Fig: 1 -Street children often roam around to find escape and to fulfill their survival needs (Credits-World Vision #3a Sopheak Kong)
Street children are minors who live and survive on the streets. They often grow up in public landfills, train stations, or under the bridges of the world’s major cities. These children don’t want to or can’t return home, due to conflicts/conditions at their homes or with their families. The phenomenon of street children is multifaceted and the reasons vary to a great extent.
According to UNICEF, worldwide there are at least 100 million children living on the streets. Across the world, the reasons for which they live on the streets may vary. Majorly regarded as an urban phenomenon it is caused due to rapid urbanisation and constant change in the cost of living.
Poverty plays a major role in this, while displacement due to natural calamities are also high. Sometimes economic crises, abuse, parental death, or neglect cause these children to end up on the streets.
Considering the complexity of this phenomenon, how can it be addressed at its roots?
Fig: 2 - Homeless children end up on streets where they are faced with violence, lack of education, and unsanitary living conditions spreading diseases .(Credits: Viviane Moss)
FILLING THE GAPE
Poverty - homelessness - Lack of job - homeless; this cycle is majorly observed to be common across the world, as the major reason is poverty. In order to address this, and break the loop that is created; there is a subsequent need to empower the children. Empowerment of these children can only be done through education and skills, which in turn will enable them to a better living.
But, as observed, the majority of these children don't respond well to formal education, as they are working to suffice their survival needs. Due to which a high number of children don't enter such programs and are most focused on meeting their daily needs. Acknowledging this concern, it is observed that these children due to their condition and environmental effect find it hard to transition directly from the streets into the classroom.
With this concern, how can architecture help them in transitioning towards education? What solutions will aid this process of reform and rehabilitation?

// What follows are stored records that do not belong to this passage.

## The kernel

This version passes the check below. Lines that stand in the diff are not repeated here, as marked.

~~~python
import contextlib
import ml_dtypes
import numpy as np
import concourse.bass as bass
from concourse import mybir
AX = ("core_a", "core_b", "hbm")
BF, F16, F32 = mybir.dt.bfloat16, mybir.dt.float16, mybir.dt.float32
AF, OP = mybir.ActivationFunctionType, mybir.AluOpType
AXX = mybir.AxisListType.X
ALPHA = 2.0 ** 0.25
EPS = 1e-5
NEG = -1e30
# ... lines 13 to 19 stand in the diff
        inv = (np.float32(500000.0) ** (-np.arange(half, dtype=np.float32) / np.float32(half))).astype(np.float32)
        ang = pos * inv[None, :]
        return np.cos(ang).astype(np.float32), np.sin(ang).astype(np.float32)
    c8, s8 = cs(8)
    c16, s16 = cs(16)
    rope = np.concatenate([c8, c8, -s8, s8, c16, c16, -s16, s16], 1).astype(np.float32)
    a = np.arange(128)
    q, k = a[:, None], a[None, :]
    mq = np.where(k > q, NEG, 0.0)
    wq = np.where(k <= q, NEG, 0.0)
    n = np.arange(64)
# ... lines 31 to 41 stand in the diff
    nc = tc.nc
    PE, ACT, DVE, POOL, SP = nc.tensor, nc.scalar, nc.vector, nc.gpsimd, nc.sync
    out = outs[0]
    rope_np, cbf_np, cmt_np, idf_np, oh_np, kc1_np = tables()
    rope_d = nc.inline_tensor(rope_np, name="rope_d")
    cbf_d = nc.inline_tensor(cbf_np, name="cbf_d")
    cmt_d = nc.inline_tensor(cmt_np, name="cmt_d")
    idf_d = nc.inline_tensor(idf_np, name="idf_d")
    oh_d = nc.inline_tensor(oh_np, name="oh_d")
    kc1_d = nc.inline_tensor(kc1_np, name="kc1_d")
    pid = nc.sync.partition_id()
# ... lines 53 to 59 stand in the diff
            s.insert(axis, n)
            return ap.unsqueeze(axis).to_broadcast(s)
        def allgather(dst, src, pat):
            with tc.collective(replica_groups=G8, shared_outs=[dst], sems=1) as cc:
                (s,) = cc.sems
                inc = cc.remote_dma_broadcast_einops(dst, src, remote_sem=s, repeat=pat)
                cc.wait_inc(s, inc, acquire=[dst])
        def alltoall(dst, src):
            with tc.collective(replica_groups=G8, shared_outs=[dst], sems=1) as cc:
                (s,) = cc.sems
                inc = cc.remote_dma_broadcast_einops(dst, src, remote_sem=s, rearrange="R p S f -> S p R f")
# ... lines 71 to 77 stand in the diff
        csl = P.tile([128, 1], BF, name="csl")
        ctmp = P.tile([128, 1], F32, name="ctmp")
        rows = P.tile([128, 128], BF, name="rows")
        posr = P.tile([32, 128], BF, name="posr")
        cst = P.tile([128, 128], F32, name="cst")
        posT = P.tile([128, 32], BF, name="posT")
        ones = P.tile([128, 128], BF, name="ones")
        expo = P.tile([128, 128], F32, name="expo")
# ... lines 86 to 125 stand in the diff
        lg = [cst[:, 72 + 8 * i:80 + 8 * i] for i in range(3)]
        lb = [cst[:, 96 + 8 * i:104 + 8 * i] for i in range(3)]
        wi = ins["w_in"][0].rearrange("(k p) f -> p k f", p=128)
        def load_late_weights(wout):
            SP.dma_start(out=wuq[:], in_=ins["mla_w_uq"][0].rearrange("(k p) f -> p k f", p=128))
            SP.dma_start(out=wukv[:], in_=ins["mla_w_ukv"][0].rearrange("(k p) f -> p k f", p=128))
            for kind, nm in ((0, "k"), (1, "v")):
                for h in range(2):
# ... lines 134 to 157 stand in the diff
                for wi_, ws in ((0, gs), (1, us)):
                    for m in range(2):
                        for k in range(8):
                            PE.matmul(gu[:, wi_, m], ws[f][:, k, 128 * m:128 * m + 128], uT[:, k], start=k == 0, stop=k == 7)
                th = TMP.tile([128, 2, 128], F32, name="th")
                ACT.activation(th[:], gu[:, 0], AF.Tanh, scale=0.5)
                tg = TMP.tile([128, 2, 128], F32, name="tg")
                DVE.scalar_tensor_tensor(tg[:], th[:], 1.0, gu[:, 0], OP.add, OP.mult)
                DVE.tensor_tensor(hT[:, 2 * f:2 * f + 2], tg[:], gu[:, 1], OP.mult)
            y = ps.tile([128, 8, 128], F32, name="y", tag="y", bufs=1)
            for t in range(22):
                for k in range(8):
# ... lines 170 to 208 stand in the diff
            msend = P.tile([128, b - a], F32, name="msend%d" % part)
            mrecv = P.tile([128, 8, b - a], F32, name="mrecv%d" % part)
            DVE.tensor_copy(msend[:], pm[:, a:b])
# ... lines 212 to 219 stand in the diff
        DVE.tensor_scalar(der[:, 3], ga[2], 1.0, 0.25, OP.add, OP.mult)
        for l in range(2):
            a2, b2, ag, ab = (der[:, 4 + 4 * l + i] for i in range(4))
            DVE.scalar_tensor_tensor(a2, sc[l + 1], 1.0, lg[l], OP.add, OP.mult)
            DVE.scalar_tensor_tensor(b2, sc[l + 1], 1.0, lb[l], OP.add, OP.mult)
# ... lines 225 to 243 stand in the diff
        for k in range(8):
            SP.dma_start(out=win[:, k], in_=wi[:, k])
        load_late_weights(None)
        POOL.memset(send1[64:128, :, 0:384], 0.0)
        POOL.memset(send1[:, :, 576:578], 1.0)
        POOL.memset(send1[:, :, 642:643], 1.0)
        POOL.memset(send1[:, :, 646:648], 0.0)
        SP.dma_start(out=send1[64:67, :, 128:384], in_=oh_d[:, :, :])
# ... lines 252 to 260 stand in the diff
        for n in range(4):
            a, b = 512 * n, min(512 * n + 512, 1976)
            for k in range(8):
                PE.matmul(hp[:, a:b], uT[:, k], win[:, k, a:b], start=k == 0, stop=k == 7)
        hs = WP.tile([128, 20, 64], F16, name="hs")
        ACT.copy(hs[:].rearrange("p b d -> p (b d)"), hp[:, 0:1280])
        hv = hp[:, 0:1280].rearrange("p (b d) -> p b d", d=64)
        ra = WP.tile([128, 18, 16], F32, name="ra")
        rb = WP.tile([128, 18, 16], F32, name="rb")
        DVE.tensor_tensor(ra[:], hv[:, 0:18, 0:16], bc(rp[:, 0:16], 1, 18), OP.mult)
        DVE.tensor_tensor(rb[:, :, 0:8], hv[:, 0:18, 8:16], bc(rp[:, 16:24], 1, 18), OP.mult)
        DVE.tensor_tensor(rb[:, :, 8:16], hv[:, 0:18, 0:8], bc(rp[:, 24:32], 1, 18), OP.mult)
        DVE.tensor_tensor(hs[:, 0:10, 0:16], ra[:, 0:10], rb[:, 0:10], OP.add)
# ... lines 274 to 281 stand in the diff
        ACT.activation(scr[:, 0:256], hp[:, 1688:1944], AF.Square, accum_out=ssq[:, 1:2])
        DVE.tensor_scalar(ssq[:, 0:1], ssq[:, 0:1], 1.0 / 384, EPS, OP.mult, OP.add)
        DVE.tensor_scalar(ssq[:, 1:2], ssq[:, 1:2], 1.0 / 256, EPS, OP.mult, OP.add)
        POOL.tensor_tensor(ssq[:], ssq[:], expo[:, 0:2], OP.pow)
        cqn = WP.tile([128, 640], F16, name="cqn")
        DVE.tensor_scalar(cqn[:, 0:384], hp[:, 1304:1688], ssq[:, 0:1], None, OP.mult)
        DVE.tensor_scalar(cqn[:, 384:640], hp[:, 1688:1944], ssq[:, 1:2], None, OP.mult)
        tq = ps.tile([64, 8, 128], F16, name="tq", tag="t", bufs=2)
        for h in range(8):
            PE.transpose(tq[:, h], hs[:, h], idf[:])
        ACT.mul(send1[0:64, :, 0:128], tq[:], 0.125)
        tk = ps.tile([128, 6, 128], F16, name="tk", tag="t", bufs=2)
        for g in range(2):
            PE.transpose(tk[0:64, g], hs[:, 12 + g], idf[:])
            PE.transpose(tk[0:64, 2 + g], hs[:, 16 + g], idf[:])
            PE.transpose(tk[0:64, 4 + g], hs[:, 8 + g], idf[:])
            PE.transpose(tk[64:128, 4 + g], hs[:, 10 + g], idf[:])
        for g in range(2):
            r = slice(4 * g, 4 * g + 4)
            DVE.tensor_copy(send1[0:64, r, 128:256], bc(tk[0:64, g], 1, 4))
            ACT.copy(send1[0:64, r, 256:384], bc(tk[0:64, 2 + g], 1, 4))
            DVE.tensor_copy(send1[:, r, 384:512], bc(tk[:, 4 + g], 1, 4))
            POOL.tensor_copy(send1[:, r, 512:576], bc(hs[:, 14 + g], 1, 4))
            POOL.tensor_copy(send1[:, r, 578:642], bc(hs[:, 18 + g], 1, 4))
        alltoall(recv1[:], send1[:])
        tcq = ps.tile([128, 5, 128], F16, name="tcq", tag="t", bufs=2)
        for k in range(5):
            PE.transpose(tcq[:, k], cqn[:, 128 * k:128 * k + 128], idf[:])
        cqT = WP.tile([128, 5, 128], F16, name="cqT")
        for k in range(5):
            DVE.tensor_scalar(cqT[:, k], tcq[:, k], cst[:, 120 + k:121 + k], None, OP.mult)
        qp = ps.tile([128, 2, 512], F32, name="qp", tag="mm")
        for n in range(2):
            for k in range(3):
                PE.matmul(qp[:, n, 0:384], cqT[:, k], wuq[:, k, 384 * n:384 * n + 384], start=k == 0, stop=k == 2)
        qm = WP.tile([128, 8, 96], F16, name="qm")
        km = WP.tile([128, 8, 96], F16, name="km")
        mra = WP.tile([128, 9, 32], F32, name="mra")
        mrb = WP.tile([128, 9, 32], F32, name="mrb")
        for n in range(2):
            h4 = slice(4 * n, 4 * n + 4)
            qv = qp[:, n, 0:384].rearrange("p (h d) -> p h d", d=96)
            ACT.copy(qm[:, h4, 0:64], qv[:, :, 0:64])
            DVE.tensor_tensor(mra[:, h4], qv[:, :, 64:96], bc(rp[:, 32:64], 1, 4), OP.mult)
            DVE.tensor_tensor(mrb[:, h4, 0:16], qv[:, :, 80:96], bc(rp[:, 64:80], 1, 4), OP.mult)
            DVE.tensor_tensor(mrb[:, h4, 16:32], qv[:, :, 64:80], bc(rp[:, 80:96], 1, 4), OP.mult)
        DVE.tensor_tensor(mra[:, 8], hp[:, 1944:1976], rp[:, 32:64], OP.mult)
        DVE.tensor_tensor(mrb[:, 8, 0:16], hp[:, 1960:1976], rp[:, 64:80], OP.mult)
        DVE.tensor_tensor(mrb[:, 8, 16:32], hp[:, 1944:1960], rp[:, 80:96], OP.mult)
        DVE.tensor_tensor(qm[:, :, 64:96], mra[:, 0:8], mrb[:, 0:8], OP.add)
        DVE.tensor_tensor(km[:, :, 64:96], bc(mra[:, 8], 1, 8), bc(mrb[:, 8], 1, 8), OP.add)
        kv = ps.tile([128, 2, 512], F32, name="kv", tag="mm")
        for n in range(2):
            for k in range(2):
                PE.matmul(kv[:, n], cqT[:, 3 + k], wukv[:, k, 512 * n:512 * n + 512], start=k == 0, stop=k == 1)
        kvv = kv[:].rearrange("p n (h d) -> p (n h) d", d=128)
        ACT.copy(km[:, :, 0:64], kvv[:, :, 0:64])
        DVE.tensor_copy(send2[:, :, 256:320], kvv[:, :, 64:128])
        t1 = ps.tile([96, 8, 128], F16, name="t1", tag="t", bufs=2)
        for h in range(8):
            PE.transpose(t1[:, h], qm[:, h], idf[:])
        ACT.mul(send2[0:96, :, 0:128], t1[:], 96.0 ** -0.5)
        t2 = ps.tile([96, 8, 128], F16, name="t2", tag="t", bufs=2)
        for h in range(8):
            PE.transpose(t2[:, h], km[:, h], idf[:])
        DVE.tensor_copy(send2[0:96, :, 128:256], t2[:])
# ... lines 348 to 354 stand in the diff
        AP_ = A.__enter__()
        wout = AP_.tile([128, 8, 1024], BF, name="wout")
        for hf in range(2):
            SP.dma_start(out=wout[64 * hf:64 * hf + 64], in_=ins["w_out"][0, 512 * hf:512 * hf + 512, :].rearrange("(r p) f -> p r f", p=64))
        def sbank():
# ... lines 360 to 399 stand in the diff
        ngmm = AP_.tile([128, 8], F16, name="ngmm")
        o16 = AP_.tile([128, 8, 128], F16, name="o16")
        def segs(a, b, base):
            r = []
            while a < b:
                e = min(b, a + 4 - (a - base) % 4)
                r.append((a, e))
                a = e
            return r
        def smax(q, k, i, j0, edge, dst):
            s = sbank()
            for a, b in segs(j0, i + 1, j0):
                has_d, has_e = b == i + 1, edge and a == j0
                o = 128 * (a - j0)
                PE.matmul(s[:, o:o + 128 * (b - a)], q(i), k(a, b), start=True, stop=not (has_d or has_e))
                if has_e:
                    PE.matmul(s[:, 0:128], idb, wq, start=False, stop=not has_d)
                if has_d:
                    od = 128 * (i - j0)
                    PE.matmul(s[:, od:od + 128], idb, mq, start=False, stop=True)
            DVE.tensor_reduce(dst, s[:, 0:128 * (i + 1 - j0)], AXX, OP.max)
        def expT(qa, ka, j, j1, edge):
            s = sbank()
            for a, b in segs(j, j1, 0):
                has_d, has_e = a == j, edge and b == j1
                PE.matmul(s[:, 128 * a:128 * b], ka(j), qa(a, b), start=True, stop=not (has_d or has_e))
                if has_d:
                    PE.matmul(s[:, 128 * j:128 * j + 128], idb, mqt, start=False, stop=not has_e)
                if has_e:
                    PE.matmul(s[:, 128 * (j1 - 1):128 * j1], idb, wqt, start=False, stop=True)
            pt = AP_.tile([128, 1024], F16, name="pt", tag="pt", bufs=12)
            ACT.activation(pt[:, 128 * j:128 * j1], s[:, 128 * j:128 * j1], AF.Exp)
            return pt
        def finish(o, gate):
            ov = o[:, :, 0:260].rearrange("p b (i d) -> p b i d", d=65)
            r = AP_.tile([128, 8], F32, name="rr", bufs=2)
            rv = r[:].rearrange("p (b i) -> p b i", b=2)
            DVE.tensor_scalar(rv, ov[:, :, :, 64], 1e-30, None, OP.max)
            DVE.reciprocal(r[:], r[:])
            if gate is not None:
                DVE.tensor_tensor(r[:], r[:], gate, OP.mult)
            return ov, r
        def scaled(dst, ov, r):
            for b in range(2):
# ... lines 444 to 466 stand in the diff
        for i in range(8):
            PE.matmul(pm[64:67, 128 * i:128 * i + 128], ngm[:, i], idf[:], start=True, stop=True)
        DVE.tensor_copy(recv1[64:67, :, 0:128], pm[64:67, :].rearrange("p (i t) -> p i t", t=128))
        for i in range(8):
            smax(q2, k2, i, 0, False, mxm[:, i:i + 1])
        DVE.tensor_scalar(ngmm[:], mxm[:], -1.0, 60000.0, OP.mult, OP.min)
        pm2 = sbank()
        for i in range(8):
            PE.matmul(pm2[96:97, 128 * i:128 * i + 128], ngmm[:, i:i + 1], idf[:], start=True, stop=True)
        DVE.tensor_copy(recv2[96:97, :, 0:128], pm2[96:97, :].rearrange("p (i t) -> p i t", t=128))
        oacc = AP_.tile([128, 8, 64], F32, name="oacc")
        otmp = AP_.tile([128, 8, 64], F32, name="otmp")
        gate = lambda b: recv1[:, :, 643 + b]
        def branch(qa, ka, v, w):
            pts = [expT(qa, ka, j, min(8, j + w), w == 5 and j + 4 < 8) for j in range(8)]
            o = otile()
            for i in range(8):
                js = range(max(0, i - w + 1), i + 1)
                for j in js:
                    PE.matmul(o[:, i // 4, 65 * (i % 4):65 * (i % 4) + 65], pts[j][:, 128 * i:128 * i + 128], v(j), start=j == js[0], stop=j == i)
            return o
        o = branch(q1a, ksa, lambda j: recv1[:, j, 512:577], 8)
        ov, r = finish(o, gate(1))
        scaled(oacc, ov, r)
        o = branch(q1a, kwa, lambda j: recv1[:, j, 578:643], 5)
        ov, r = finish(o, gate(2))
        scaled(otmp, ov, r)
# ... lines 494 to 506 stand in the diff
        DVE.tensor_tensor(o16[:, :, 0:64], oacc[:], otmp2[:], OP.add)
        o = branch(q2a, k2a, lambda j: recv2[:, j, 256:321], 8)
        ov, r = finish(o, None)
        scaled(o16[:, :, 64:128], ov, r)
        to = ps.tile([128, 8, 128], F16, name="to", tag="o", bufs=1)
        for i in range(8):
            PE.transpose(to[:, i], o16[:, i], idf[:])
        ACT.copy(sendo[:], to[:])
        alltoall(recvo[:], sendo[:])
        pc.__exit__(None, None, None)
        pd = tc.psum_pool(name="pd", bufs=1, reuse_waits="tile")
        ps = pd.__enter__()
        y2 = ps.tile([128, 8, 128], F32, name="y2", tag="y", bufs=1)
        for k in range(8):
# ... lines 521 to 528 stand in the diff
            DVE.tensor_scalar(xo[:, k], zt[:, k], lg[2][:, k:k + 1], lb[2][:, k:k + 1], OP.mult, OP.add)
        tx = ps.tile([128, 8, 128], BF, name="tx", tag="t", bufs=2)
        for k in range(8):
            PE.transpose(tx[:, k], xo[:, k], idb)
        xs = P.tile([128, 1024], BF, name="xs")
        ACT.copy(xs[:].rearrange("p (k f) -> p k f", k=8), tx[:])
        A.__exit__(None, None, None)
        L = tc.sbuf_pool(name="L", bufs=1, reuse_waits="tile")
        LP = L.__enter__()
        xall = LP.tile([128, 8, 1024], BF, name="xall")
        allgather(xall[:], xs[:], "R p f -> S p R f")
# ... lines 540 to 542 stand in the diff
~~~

Fig: 3 - The authority is taking steps to make sure that these children are guided in the right direction of education at this early stage- Shopkeeper teaches 300 street children under a bridge in Delhi. (Credits: cms.newindianexpress)
What kind of space design will help bridge the gap between the street and the classroom?
How can the architecture of a reformative space help in the rehabilitation of its users?
How can the use of child-centric design help in creating a sustainable solution to this issue?
Brief: The aim of this challenge is to design a transition/care and learning centre for the street kids, which will act as a multidimensional space; like a place of reformation, care, and learning space.
The challenge is to address the issue through an innovative architectural thought which will help in generating a space that can be considered as a ‘Transitional Space’ for these children.
Purpose: The centre must be approachable to all street children creating a safe, convenient and comfortable environment.
Multi-functional: The spaces must be designed to adapt to various activities in a short while and with less effort. The furniture can be modular, compact, and durable.
Engage: Promote interaction through flexible and child-friendly designs. The material, colour palette, and other elements can be used to create an engaging experience for kids.
Economical: The centre must be built with fewer resources and investment but create a huge social impact on the site.
Context: The design must respond to the (existing) site conditions. The wider socio-cultural, economic and environmental settings are to be considered in the design approach.
Brazil is the fifth largest country in the world with an enormous population. The country has progressed economically but the inequality in income dispersion among classes of society has increased poverty in the region. Due to this, around 1.2 million people are homeless or living in inadequate shelters. More than half of this population has not completed primary education.
The social issues of this poor population have been exaggerated due to Brazilian urbanisation. Education is a right that has been denied to most homeless children. More than 3 million of these homeless children and adolescents remain out of school due to accessibility issues.
The site is located in the dense fabric of Ponta Grossa in Southern Brazil. It is surrounded by residential and commercial neighbourhoods which would help increase the reach of the centre. It has one major access road and is situated in a group of housing clusters.
Site Area: 947 sq.m
Height limit: G+2 or 9 metres
FAR (Floor Area Ratio): 0.75
Ground Coverage: 20%
Coordinates: 25°04'35.8"S 50°08'52.5"W
Care and reformation spaces 35%:
Bedrooms/stay spaces, Mixed-use flexible spaces, Therapy/well-being spaces,
Recreational spaces 20%:
Mixed-use flexible spaces, Play areas, Common play areas, Open play spaces, Gathering space.
Educational spaces 25%:
Educational common spaces, Classroom spaces, Skill development spaces, storage
Services 10%: Lobby or entrance, Administration, Kitchen, Store areas, Washrooms, Cafeteria
Other ancillary spaces can be added as per the participants.